SCOTTSDALE, Arizona -- No doubt, you've read and heard plenty about Adam LaRoche's sudden retirement from the White Sox because they changed their minds about how much time LaRoche's son Drake could spend in the Sox clubhouse.
The purpose of this article isn't to rehash all that. Instead, I wanted to examine the issue in general and in particular, how it might pertain to the Cubs clubhouse.
A note, first: White Sox chairman Jerry Reinsdorf issued a statement early Friday afternoon:
"While we appreciate everyone’s attention and interest, we continue to feel that it would be premature to comment at this time. This is an internal issue, and we are in the process of holding a number of discussions with players, staff and the front office. As a result, we do not want to comment until that process is completed. I have instructed members of the organization not to talk about this issue and get our focus back on the field and winning baseball games."
So there's that. Now, on to the main topic.
Players' sons have been hanging around big-league clubhouses for decades. Adam LaRoche was, in fact, one of them himself, as his dad Dave LaRoche had a 14-year big-league career, including two (not very successful) years as a Cubs reliever in 1973 and 1974.
Adam LaRoche, though, seems to have taken this to a level not seen before. He was quoted in this Washington Post story three years ago about his son:
"We're not big on school," LaRoche said. "I told my wife, 'He's going to learn a lot more useful information in the clubhouse than he will in the classroom, as far as life lessons.'"
Keep in mind this was three years ago, so Drake would have been 11. I don't think there's any reason that an 11-year-old would be learning "more useful information in the clubhouse than he will in the classroom." Plus, that presence is in some ways unfair to the adult men who inhabit that clubhouse and have it as a summer-long sanctuary. It's been said that players are often closer to each other than to their families during the season; that's one thing that builds up team chemistry. I'm certainly not criticizing LaRoche for wanting to be close to his son; that's admirable. But I do wonder: at what job can you bring your kid to work every day, and further, as Will Leitch writes at Sports on Earth about the White Sox clubhouse and how it might compare to other such places:
But if it's like every other clubhouse that has ever existed, it's a sweaty, hot box of young cocksure men doing what young cocksure men have done when in close proximity to each for months at a time for centuries: You burp, you fart, you tell dirty jokes, you say things you don't actually believe to fit in with the group, you grow hideous facial hair, you talk about women in ways that are often not appropriate for a teenager, you burp and fart some more. You're 25 young men hanging out together, all the time, with no overarching adult authority.

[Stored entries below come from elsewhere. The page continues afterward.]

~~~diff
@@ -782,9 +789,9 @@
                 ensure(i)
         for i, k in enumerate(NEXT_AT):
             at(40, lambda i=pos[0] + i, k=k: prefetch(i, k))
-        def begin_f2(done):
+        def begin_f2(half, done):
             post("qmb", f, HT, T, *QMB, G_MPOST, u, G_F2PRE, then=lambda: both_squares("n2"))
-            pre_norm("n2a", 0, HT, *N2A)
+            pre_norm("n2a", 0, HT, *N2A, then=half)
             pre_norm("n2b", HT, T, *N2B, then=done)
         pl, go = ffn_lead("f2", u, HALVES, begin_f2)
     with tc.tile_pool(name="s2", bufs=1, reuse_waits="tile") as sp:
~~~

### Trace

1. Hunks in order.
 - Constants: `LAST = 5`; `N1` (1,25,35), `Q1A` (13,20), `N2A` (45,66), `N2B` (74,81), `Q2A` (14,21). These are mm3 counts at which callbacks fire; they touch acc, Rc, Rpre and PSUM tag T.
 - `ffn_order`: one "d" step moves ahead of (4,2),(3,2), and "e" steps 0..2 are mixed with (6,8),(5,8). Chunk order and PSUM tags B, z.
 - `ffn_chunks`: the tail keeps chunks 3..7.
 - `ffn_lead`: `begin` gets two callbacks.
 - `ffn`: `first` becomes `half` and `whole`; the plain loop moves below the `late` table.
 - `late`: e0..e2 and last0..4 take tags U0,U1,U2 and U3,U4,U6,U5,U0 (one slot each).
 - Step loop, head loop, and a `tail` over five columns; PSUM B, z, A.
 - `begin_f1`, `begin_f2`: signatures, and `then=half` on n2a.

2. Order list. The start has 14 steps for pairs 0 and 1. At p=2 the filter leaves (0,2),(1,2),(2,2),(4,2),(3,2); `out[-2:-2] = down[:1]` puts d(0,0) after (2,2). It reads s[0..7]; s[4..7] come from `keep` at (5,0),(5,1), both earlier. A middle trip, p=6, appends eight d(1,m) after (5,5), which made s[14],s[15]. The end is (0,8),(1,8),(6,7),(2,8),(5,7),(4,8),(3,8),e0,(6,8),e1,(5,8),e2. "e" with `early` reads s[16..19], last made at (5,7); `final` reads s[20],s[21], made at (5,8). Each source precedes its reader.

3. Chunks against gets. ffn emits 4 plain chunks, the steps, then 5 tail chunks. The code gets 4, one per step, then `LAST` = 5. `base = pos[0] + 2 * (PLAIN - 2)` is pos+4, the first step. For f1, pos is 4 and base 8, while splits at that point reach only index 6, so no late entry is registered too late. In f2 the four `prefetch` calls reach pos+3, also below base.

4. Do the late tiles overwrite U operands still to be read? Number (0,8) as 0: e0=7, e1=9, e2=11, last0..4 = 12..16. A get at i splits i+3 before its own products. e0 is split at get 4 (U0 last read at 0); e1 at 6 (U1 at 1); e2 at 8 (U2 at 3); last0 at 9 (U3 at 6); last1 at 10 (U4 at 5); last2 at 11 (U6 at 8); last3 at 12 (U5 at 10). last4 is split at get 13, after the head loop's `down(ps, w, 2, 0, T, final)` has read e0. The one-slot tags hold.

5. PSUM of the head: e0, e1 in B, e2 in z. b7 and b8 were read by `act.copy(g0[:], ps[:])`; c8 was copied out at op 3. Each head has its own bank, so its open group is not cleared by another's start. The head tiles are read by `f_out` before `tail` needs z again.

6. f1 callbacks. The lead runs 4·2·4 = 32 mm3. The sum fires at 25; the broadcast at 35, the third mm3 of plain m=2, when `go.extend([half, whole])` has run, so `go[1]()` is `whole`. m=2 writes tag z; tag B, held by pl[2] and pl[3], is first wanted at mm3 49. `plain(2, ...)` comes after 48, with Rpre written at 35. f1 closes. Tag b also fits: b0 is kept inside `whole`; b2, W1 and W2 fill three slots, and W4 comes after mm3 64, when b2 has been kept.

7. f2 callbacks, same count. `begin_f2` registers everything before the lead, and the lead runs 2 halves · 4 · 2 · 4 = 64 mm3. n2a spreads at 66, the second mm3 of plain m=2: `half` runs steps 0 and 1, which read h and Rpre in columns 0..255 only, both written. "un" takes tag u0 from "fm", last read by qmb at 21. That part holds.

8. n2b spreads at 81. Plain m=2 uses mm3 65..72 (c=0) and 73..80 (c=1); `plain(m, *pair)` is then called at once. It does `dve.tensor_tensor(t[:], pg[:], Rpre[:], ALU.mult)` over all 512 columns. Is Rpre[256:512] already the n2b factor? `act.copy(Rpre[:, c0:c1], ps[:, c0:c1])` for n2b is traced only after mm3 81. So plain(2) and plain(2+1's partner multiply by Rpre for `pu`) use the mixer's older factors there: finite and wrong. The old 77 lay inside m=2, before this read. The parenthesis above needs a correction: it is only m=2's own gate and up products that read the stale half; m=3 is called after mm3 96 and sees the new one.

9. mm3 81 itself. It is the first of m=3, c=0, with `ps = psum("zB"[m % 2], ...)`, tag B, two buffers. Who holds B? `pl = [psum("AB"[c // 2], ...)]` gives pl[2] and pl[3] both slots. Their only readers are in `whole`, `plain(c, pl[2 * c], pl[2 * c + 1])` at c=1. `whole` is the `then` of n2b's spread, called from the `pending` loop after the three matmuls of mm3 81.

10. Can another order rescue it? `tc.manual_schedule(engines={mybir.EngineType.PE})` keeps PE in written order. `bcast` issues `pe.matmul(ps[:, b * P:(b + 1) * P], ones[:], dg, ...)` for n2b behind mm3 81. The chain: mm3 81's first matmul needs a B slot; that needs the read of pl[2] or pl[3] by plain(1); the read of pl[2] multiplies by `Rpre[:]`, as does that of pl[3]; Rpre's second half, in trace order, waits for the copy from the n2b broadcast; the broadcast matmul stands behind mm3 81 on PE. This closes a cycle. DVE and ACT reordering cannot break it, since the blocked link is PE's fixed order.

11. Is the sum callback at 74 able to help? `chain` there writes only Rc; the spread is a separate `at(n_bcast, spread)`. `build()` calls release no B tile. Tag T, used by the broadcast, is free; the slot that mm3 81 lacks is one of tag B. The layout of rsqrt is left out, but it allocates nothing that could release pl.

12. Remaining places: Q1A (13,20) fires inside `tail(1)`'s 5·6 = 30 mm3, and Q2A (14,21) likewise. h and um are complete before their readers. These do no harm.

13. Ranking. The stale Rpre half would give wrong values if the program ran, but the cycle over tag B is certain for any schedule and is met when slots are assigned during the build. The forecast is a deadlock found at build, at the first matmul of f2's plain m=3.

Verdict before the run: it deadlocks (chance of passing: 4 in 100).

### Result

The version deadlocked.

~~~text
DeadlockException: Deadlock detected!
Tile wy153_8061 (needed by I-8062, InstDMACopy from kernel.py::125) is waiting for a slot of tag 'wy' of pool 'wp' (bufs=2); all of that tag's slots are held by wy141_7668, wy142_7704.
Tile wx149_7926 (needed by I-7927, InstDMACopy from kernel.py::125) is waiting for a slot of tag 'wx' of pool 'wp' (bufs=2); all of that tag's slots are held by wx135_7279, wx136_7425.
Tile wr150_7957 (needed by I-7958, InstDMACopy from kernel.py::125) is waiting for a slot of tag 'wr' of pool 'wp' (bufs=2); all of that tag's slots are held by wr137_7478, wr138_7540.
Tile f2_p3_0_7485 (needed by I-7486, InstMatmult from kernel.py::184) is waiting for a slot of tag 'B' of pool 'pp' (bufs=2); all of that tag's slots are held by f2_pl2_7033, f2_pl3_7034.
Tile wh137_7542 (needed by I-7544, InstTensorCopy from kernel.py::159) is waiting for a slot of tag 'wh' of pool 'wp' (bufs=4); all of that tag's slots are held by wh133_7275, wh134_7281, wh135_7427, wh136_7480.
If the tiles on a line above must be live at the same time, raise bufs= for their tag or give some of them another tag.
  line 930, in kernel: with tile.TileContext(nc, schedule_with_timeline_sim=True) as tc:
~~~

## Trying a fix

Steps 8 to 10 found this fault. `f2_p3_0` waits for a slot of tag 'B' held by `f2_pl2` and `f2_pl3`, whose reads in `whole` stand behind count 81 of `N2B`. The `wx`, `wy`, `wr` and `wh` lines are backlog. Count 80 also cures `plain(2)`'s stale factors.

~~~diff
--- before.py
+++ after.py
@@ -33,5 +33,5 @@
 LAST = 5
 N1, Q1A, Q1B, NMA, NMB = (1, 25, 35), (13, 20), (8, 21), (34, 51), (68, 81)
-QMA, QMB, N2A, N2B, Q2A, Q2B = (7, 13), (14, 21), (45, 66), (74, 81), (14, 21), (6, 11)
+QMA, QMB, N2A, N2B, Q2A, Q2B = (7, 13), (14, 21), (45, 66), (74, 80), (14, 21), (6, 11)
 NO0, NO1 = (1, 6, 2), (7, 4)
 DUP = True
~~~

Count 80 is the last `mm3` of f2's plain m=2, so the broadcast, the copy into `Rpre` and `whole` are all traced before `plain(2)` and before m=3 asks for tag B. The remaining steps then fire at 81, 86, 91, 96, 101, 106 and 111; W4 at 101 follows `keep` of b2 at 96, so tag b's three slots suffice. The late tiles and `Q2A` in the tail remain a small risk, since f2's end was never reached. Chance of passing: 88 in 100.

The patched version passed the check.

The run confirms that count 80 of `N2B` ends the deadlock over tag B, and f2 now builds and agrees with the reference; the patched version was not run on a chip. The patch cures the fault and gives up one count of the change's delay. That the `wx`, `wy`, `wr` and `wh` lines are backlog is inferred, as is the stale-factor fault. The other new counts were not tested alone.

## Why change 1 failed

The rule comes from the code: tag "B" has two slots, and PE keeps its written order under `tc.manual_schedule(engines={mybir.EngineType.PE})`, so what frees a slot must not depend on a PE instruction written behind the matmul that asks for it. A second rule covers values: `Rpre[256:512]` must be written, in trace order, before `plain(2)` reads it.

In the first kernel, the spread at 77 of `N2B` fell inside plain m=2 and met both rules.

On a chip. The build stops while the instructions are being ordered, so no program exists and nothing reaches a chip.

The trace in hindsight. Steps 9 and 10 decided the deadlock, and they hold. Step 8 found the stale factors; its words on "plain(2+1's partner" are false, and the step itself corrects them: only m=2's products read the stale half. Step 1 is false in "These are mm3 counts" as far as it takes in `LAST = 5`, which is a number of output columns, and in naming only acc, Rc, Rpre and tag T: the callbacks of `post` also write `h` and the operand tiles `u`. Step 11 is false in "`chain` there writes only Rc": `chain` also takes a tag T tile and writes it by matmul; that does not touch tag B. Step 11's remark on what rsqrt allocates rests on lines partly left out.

I have to agree with that, and that's no place for a 14-year-old to hang out every day, in my opinion. I also agree with Leitch's conclusion:
LaRoche isn't just saying he wants to spend time with his son. He's saying a baseball clubhouse is a better place for his son than school. And I'm sorry: That's one of the most absurd things I've ever heard. I suspect, even in baseball clubhouses, I am not alone in thinking that way. If my dad tried to raise me in an electrical substation, he'd have been arrested, and rightfully so. The question is not, "Why isn't Adam LaRoche allowed to have his son live in a Major League clubhouse?" The question is, "How in the world did it take his team this long to make him stop?"
Many teams, including the Cubs, have "family rooms" where players' families can hang out during the game. The Cubs' will likely be bigger and nicer once the new clubhouse opens this year. I know that Cubs first-base coach Brandon Hyde has his son hang out with the team much of the summer -- he plays catch with him in the outfield before many games -- but I don't know how much of the run of the clubhouse the younger Hyde has. I saw Hyde's son in the Cubs dugout during Thursday's game, helping out with ballboy duties; I'm assuming the kid is on spring break while he's in Mesa.
The larger issue is, should this go on? At what other job can you bring your kid to work every day? (Answer: none.) The Cubs have no specific policy on children in the clubhouse and Joe Maddon allows the players to manage the rules and decorum of the clubhouse, according to Cubs spokesman Julian Green.
Which is fine on its surface. But you can see with the LaRoche issue how this can cause tons of trouble. It might be that Major League Baseball will have to set a league-wide policy on kids in clubhouses. I doubt MLB employees can bring their kids to work every day. It probably shouldn't be any different for players.